NEW YORK, Feb. 13, 2012 (GLOBE NEWSWIRE) — ZIOPHARM Oncology, Inc. (Nasdaq:ZIOP – News), a biopharmaceutical company with small molecule and synthetic biology approaches to new cancer therapies, announced today positive preliminary overall survival (OS) data from the Company’s randomized, controlled Phase 2 trial of palifosfamide plus doxorubicin vs. doxorubicin alone (PICASSO) in patients with unresectable or metastatic soft tissue sarcoma.

An analysis of the OS data conducted according to the statistical analysis plan, with greater than 70% of events occurring and follow-up of 33 months, demonstrated a meaningfully positive trend favoring the palifosfamide arm (ITT hazard ratio of 0.79 and a mITT hazard ratio of 0.78).

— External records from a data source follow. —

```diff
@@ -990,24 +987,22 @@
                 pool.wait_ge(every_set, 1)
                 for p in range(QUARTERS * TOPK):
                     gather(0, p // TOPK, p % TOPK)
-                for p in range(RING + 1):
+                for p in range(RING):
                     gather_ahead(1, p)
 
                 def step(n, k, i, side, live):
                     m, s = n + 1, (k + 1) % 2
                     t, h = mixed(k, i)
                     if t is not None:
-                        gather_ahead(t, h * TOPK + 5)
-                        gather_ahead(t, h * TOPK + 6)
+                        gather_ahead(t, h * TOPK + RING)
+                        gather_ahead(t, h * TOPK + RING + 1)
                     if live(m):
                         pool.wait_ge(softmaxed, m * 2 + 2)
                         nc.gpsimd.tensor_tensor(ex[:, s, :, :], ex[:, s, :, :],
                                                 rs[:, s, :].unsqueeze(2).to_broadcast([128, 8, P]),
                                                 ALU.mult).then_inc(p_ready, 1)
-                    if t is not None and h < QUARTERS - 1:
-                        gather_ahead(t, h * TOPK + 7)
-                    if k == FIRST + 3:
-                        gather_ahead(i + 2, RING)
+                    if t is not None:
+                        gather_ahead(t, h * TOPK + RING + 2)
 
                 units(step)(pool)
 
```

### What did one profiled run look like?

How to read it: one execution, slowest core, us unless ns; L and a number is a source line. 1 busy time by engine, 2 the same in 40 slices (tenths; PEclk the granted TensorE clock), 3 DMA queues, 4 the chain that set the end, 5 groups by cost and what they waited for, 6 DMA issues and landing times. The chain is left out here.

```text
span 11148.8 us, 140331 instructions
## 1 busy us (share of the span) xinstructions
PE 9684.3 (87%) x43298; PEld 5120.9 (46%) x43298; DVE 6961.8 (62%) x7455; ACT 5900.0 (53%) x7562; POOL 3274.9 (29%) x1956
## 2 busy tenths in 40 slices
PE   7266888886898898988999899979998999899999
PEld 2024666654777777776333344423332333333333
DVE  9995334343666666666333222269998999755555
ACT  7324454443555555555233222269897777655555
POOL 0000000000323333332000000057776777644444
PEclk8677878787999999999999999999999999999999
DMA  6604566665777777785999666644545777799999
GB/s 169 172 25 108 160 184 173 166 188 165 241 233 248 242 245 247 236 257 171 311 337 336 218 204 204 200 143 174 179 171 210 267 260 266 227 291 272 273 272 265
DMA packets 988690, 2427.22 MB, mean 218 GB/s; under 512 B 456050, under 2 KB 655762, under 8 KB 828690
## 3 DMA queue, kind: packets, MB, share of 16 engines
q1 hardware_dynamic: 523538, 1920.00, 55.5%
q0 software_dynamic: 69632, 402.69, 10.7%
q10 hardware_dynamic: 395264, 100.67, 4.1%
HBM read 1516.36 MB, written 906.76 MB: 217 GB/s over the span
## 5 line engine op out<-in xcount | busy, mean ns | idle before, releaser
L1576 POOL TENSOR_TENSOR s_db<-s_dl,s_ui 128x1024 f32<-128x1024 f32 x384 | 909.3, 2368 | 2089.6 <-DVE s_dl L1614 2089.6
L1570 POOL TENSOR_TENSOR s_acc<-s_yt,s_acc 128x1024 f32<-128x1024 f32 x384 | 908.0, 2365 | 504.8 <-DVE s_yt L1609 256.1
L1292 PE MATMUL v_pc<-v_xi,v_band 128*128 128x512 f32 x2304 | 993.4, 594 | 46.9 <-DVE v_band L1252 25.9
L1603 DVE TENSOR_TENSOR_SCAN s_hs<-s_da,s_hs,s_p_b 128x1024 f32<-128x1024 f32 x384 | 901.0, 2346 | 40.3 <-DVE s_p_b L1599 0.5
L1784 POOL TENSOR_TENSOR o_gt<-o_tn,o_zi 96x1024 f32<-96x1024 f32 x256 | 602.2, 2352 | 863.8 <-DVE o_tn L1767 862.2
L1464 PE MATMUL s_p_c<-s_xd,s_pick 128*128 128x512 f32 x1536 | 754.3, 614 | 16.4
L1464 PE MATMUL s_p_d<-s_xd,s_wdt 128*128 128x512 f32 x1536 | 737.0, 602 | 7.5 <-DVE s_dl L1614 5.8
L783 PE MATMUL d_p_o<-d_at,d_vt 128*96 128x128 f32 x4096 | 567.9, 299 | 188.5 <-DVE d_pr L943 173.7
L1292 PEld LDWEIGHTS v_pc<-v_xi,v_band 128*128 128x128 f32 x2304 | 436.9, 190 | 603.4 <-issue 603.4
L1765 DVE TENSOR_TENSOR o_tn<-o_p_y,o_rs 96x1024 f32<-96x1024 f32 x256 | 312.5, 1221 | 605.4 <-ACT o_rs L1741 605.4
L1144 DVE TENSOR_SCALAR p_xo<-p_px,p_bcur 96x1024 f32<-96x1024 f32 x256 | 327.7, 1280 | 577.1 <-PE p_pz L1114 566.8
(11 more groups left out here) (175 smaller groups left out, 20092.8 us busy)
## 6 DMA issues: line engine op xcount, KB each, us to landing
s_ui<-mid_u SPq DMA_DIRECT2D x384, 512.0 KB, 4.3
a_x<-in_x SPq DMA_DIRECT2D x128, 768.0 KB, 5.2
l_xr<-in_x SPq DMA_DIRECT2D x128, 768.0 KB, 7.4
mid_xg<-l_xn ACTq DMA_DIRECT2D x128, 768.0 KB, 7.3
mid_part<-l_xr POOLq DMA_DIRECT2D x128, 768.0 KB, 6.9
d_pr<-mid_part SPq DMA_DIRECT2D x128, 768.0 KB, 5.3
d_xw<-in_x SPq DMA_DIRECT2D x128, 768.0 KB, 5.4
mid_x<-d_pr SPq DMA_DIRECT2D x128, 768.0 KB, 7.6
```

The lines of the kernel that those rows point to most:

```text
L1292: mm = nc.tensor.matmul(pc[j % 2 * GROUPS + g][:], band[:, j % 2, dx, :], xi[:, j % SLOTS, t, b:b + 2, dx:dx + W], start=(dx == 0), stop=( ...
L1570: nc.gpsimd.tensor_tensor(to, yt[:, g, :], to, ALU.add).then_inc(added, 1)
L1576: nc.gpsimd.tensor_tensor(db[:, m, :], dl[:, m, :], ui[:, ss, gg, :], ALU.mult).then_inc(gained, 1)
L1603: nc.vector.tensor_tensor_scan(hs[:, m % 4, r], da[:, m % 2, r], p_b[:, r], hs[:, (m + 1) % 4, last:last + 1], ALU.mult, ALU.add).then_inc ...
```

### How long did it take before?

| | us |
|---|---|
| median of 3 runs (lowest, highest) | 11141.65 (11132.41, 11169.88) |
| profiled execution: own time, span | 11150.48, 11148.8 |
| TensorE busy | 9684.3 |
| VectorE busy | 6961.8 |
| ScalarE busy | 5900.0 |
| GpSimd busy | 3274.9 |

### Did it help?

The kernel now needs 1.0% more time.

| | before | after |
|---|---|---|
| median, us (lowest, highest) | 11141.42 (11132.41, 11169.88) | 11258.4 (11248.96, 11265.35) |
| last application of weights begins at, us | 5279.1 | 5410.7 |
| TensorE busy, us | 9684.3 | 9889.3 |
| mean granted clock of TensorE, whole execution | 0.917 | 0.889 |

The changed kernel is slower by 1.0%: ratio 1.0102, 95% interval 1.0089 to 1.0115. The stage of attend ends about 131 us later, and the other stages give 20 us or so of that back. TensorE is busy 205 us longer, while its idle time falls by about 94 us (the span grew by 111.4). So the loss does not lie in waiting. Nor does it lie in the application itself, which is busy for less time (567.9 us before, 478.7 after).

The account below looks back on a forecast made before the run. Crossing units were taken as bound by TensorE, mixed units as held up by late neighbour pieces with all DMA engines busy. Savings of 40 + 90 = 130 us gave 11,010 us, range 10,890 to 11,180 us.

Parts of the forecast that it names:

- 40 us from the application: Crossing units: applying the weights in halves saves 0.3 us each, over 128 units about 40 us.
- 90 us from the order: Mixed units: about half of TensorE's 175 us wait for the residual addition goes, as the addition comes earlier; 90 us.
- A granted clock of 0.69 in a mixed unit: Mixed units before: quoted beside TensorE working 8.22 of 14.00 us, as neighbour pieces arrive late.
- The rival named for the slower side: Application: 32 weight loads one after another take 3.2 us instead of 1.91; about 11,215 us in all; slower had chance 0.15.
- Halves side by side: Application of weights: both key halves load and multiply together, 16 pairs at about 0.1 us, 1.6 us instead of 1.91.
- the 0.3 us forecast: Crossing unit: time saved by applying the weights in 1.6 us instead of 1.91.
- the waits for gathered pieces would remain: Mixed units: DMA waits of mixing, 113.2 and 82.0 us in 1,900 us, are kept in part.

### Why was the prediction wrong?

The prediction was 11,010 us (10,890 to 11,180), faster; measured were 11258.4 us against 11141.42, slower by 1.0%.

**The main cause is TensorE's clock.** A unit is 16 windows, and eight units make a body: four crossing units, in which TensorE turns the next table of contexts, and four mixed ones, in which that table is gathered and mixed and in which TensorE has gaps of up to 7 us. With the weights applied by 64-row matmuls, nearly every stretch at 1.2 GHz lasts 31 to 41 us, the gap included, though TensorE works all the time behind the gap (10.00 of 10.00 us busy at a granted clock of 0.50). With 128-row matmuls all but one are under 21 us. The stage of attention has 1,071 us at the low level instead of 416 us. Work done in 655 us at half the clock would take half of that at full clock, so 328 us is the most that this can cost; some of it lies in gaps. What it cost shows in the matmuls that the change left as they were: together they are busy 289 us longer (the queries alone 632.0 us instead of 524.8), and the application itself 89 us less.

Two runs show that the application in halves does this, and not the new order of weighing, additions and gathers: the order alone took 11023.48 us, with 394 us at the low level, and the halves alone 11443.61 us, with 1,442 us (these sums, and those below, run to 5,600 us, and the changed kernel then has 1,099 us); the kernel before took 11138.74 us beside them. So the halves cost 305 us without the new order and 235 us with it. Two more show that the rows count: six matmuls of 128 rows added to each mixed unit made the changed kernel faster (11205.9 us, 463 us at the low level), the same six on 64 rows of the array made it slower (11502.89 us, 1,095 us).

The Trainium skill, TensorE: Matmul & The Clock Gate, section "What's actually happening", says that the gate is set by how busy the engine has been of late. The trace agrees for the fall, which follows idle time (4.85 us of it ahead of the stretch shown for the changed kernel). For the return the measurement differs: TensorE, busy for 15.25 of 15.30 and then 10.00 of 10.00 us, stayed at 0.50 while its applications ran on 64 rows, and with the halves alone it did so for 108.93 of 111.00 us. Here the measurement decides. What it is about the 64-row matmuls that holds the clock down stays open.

This well-controlled trial is demonstrating longer than expected survival in a difficult to treat population. At 2-years after starting treatment, approximately 40% of subjects treated with palifosfamide are alive; 30% in the control arm treated with doxorubicin (including those who crossed-over and received subsequent palifosfamide) are alive, compared to an expected 25% based on randomized data. As planned, the study will continue to track OS events and final results are expected to be reported at a major medical conference in the second half of 2012. This analysis supports the hypothesis behind the powering of the Phase 3 trial (PICASSO 3) for both progression-free survival (PFS) for accelerated approval and OS for full approval.

“These Phase 2 survival data are promising and important. The data are particularly relevant given the cross-over permitted for patients treated with doxorubicin alone. Having previously demonstrated a statistically significant PFS improvement, these positive survival data are good news for patients who have soft tissue sarcomas,” said Robert Maki, MD PhD, Professor of Medicine, Pediatrics and Orthopedics, and Sarcoma Center leader at Mount Sinai School of Medicine, New York, NY. “I look forward to the potential of these data translating to the ongoing pivotal PICASSO 3 trial, which is appropriately powered for progression-free and overall survival.”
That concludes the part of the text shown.